The results of our study indicate that at comparable levels of body weight, nutritional intake and insulin sensitivity, obese AA had higher fasting and stimulated GLP-1 and insulin concentrations compared to Caucasians. In agreement with other reports,2
our findings support a direct effect of octreotide on β-cell activity. Our findings also suggest that octreotide reduces glucose-stimulated GLP-1 response, which further contributes to the insulin suppression.
Octreotide equally suppressed β-cell activity and GLP-1 response in both racial groups. However, after 24 weeks of octreotide-LAR, β-cell activity, insulin and GLP-1 concentrations remained higher in AA than Caucasians.

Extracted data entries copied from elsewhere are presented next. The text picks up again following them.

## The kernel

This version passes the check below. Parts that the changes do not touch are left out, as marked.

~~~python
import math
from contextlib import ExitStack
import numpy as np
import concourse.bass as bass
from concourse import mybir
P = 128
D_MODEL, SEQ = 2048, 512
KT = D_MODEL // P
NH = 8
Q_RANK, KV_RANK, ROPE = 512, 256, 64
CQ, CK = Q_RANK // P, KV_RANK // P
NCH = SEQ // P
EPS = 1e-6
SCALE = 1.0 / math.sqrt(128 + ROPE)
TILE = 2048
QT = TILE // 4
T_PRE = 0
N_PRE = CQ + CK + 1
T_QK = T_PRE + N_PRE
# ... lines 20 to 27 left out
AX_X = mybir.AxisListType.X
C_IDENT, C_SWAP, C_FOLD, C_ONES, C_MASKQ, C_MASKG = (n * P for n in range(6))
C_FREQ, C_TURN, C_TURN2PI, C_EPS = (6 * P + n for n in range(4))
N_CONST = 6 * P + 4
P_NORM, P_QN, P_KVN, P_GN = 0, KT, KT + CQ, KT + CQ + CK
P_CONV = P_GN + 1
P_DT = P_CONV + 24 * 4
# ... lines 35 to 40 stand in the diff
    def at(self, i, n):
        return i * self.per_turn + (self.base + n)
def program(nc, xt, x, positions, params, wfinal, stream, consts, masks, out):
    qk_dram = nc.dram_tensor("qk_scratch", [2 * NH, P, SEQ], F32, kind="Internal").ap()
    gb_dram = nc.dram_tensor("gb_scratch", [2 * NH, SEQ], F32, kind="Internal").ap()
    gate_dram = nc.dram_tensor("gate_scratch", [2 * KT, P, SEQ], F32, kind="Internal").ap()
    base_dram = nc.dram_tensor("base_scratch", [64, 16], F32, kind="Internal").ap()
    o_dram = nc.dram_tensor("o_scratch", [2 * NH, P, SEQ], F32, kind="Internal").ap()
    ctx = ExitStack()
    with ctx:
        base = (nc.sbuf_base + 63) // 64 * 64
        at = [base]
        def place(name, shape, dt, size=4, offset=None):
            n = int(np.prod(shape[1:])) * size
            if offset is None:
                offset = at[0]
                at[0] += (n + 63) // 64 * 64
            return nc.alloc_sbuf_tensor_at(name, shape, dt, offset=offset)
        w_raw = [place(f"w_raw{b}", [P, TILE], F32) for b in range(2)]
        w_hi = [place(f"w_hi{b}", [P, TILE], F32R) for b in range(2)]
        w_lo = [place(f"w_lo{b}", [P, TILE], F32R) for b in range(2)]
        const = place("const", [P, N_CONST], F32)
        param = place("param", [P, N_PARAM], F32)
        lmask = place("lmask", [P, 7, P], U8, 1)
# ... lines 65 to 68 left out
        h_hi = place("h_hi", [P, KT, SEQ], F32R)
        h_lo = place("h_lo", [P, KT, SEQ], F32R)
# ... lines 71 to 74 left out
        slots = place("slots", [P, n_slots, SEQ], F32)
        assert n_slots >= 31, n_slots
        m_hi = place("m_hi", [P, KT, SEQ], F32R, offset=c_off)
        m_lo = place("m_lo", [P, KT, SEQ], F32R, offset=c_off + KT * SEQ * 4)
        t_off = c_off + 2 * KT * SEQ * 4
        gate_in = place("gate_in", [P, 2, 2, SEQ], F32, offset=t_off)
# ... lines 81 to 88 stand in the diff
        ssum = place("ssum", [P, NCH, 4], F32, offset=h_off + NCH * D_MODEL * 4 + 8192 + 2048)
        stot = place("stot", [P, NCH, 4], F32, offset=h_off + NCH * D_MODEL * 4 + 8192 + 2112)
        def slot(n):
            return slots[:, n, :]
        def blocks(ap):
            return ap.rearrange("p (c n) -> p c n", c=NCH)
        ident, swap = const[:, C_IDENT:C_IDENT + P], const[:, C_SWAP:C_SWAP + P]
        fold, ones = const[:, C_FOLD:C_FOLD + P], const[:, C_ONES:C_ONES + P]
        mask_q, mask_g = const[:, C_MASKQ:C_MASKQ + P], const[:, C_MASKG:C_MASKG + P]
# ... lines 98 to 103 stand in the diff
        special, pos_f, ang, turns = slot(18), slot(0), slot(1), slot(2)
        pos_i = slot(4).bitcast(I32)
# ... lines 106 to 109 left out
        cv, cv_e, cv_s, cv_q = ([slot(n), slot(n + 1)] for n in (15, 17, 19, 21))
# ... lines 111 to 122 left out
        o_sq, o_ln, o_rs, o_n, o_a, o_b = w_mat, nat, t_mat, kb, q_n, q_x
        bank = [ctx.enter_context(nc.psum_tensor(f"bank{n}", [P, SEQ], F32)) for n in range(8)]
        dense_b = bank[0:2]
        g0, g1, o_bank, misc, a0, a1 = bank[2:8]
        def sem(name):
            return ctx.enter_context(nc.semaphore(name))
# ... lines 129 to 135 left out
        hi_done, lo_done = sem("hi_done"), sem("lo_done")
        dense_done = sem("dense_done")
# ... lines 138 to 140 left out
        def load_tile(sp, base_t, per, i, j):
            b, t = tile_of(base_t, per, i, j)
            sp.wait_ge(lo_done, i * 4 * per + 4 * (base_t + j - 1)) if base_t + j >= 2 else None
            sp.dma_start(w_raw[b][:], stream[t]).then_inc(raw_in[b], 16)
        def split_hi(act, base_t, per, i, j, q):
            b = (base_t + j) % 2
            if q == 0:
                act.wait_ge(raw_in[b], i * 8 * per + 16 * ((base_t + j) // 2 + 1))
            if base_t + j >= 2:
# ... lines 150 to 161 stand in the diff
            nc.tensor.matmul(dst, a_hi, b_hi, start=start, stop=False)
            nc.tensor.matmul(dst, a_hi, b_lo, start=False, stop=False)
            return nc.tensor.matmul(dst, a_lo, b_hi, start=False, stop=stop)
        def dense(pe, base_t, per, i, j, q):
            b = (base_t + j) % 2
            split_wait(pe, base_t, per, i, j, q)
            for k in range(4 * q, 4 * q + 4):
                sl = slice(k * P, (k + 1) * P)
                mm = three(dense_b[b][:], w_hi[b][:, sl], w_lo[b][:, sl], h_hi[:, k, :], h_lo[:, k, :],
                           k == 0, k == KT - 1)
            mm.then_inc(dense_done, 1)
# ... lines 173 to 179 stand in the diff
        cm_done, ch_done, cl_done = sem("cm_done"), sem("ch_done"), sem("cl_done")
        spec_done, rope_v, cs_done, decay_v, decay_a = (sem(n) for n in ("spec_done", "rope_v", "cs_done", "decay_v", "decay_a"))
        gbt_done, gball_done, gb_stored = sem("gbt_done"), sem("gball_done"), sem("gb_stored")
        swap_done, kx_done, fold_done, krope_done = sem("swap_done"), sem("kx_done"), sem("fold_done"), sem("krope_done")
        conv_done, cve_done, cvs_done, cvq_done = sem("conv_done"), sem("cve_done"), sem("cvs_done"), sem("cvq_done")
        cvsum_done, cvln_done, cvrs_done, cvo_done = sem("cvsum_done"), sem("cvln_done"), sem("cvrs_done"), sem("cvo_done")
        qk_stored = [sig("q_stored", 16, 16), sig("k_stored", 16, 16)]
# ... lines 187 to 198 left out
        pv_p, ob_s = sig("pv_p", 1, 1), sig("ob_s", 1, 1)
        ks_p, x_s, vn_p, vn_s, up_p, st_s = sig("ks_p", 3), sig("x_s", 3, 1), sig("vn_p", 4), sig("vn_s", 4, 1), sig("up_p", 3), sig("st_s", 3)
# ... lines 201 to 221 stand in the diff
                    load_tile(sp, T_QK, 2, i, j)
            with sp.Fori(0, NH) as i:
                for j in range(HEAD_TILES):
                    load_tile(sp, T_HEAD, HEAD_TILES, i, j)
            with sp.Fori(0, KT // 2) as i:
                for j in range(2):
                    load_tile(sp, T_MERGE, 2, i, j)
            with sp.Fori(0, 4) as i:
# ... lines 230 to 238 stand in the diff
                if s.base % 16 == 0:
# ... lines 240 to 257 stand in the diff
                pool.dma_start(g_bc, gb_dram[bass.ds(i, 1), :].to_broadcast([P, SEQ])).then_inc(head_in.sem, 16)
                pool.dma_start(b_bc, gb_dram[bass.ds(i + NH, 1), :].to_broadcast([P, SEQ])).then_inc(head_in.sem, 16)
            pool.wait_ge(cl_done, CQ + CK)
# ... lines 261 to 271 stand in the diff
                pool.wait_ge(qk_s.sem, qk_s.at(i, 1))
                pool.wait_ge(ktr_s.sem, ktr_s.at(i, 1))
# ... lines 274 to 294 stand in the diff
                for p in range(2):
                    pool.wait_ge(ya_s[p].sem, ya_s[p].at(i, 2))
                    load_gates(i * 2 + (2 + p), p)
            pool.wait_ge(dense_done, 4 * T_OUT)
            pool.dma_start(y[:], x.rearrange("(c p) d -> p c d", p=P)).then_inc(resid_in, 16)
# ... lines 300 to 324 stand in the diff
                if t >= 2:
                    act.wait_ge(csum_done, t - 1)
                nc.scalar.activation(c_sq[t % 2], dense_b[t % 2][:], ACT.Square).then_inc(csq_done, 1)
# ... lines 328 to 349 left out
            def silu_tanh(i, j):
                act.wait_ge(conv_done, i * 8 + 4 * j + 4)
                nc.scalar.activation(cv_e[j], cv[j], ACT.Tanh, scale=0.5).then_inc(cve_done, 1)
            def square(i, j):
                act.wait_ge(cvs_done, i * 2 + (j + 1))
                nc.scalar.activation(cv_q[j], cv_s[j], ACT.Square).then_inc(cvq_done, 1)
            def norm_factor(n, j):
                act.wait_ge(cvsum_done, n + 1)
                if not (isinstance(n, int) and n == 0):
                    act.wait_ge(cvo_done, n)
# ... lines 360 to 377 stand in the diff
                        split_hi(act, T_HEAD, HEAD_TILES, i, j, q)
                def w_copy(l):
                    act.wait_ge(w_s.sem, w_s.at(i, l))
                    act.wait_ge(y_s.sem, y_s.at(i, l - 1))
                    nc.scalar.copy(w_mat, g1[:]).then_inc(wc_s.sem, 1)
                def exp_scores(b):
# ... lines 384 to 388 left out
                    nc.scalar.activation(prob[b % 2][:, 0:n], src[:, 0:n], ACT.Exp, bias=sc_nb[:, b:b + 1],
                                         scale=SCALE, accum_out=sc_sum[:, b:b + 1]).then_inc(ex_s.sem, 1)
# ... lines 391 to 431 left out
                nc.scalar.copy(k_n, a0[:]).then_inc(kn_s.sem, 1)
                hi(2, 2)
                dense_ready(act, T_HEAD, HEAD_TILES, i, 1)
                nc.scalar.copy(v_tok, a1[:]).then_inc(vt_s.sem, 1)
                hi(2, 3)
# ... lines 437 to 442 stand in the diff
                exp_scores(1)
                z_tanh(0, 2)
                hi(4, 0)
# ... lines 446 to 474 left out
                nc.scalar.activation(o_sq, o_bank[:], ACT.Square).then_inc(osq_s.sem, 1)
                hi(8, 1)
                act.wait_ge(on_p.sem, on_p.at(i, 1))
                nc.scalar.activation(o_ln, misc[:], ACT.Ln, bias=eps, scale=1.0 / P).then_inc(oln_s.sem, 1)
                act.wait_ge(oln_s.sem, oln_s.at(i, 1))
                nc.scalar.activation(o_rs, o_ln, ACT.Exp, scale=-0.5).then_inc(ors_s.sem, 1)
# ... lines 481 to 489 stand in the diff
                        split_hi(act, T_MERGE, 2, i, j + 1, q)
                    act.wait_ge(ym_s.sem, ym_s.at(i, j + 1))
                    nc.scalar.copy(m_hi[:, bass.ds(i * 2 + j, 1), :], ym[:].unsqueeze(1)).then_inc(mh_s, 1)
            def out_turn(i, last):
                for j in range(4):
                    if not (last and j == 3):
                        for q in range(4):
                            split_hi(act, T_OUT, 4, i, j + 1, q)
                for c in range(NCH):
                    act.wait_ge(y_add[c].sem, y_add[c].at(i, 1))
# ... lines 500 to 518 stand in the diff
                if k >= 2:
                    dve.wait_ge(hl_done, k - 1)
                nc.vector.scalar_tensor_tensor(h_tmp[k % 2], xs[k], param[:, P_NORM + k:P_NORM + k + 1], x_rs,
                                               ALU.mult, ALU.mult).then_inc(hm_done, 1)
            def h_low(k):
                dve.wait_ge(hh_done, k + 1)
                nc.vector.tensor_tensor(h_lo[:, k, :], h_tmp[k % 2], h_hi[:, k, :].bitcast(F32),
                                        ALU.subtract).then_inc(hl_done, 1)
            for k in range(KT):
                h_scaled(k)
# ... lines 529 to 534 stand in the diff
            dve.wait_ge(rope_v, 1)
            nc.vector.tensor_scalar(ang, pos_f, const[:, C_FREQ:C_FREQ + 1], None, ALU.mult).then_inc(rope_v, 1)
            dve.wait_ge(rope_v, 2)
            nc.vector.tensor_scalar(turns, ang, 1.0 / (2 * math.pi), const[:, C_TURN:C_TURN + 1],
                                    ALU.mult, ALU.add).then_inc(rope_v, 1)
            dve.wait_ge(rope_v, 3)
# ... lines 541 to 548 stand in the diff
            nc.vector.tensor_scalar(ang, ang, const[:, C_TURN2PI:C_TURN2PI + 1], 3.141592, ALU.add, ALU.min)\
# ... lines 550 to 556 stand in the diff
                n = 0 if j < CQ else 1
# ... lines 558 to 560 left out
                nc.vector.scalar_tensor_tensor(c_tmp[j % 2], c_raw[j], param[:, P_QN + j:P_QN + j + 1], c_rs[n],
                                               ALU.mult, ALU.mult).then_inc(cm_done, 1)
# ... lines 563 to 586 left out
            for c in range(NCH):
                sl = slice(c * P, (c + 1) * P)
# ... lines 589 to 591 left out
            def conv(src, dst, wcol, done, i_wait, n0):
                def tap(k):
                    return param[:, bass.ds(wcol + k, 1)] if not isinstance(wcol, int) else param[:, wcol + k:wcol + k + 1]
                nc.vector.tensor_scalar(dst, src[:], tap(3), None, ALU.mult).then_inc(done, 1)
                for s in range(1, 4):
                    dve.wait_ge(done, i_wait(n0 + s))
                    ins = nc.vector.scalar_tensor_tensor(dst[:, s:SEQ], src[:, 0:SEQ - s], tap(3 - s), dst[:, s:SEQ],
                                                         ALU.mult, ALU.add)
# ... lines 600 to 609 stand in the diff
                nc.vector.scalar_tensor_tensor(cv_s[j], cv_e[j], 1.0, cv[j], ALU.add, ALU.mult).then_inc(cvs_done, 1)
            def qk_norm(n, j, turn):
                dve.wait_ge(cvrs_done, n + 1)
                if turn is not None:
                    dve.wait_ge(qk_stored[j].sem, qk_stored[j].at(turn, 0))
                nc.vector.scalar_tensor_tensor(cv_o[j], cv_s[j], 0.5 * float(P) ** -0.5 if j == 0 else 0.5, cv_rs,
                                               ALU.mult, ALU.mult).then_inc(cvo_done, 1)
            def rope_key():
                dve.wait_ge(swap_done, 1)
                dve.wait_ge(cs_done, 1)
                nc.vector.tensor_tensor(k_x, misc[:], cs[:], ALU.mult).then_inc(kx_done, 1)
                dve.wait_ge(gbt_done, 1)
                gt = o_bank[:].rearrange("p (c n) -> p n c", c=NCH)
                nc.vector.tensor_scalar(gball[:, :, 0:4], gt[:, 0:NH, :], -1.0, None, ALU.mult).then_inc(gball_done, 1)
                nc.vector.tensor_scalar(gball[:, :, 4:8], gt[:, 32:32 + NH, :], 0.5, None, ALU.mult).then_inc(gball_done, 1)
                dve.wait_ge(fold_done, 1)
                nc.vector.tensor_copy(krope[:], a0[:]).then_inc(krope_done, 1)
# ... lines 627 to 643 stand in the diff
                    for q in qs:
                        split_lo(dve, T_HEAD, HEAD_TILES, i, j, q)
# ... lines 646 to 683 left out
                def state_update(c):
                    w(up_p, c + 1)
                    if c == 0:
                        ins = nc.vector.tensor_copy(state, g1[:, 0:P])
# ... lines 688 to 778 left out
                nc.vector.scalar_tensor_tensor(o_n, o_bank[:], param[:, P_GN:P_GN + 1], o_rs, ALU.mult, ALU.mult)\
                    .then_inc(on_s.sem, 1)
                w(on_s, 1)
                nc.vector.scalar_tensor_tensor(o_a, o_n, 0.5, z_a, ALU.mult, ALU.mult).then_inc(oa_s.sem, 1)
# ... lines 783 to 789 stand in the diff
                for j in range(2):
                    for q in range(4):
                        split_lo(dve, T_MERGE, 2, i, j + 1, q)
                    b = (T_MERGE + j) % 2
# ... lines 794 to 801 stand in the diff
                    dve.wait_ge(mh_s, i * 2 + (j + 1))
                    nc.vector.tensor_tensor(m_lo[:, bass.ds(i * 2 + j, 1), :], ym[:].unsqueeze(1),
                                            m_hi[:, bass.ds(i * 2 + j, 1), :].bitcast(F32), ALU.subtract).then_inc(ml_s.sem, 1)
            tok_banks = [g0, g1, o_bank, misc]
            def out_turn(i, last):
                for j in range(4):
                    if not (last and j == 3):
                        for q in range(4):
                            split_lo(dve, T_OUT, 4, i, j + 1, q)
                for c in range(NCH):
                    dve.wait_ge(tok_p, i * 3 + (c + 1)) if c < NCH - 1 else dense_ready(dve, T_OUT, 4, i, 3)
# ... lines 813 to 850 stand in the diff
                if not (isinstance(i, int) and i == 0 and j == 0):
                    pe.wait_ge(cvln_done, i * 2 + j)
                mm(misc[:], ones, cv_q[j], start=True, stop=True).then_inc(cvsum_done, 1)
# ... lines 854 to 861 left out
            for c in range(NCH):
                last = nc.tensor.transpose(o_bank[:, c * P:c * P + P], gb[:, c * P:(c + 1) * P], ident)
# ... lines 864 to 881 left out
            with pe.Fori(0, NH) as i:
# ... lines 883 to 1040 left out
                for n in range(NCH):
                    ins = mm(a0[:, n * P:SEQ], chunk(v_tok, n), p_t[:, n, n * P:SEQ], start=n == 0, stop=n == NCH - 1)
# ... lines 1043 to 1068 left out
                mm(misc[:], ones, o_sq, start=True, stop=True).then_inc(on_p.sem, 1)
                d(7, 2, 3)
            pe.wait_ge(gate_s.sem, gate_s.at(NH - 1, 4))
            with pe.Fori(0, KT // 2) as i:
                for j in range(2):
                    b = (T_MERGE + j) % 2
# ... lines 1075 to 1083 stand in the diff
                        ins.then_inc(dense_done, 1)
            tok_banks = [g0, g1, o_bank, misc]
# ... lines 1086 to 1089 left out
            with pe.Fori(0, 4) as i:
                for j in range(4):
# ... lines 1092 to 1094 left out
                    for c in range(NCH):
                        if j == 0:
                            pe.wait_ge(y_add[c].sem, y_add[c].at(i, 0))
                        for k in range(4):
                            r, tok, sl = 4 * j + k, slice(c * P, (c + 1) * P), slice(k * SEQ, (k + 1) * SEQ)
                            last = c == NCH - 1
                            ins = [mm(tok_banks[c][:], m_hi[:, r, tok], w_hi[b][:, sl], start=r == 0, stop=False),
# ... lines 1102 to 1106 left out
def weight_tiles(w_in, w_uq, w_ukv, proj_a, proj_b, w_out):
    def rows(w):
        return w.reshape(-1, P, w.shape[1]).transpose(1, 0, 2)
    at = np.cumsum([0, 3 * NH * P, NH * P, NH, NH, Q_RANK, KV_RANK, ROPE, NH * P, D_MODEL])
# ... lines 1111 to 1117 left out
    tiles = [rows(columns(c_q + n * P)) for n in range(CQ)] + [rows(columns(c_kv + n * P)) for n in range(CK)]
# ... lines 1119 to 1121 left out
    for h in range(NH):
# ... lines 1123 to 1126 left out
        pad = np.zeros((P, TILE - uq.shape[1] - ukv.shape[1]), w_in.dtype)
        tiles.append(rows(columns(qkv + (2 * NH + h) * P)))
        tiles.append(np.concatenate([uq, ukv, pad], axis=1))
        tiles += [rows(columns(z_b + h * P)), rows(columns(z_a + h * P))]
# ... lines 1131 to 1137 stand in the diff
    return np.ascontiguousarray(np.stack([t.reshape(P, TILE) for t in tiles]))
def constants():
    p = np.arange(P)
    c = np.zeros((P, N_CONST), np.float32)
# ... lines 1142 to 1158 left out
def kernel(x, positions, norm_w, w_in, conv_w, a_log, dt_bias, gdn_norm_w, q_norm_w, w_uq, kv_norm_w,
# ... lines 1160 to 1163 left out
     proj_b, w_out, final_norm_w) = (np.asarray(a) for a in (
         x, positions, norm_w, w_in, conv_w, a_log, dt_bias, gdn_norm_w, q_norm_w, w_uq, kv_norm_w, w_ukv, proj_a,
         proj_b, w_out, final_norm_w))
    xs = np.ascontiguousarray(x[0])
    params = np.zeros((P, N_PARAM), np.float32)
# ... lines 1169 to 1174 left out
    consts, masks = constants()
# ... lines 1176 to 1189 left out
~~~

Our results do not explain whether the above variations are associated with EIA hyperactivity, GLP-1 hypersecretion, differences in metabolic clearance or their combinations. Increased GLP-1 levels may account for the enhanced first and second phase of insulin secretion in AA and the exacerbated insulin response in obese subjects. GLP-1 promotes adipogenesis through its effects on insulin sensitivity, stimulation of fatty acid synthesis in adipose tissue9
and attenuation of the lipolytic action of glucagons.10,11
Obese animals and humans have increased GLP-1 concentrations in response to fat and glucose intake1,12,13
and an exacerbated insulin secretion in response to lower concentration of GLP-1.14
The higher prevalence of CVD and T2DM in AA may be explained by the hyperinsulinemic state fostered by higher GLP-1 concentrations as well as through direct GLP-1 mediation. GLP-1 receptors are present in the heart, and the infusion of GLP-1 causes an increase in the blood pressure and heart rate, which persists even after Adrenergic and cholinergic blockade Infusion of exendins 9–39 (a GLP-1 antagonist) prevents the rise in the blood pressure and heart rate, indicating a potential direct Cardiovascular effects of GLP-1.15–19
GLP-1 receptor (GLP-1R) desensitization may play a role in the genesis of T2DM and consequently the secretory activity of the β-cells. The accumulation of GLP-1 after DPPIV degradation in the circulation may also induce T2DM. GLP-1 (9–36) amide could antagonize the antidiabetes effects of GLP-1 (7–36).20
The validity of these pathogenetic mechanisms in humans in vivo
remains to be determined.
Although energy intake during the study was significantly affected in both groups as suggested by the analysis of food records; changes in body weight and BMI did not reflect the magnitude of such restriction. When asked to record dietary intake, individuals may modify their eating habits or represent their diet in a more positive way, including under-reporting intake. No between-group differences in energy and macronutrients intake were observed at any time point. Based on the findings that both groups reported similar reductions in energy and macronutrient intake, we assume that any inaccuracy in self-reporting dietary intake was reflected in both groups.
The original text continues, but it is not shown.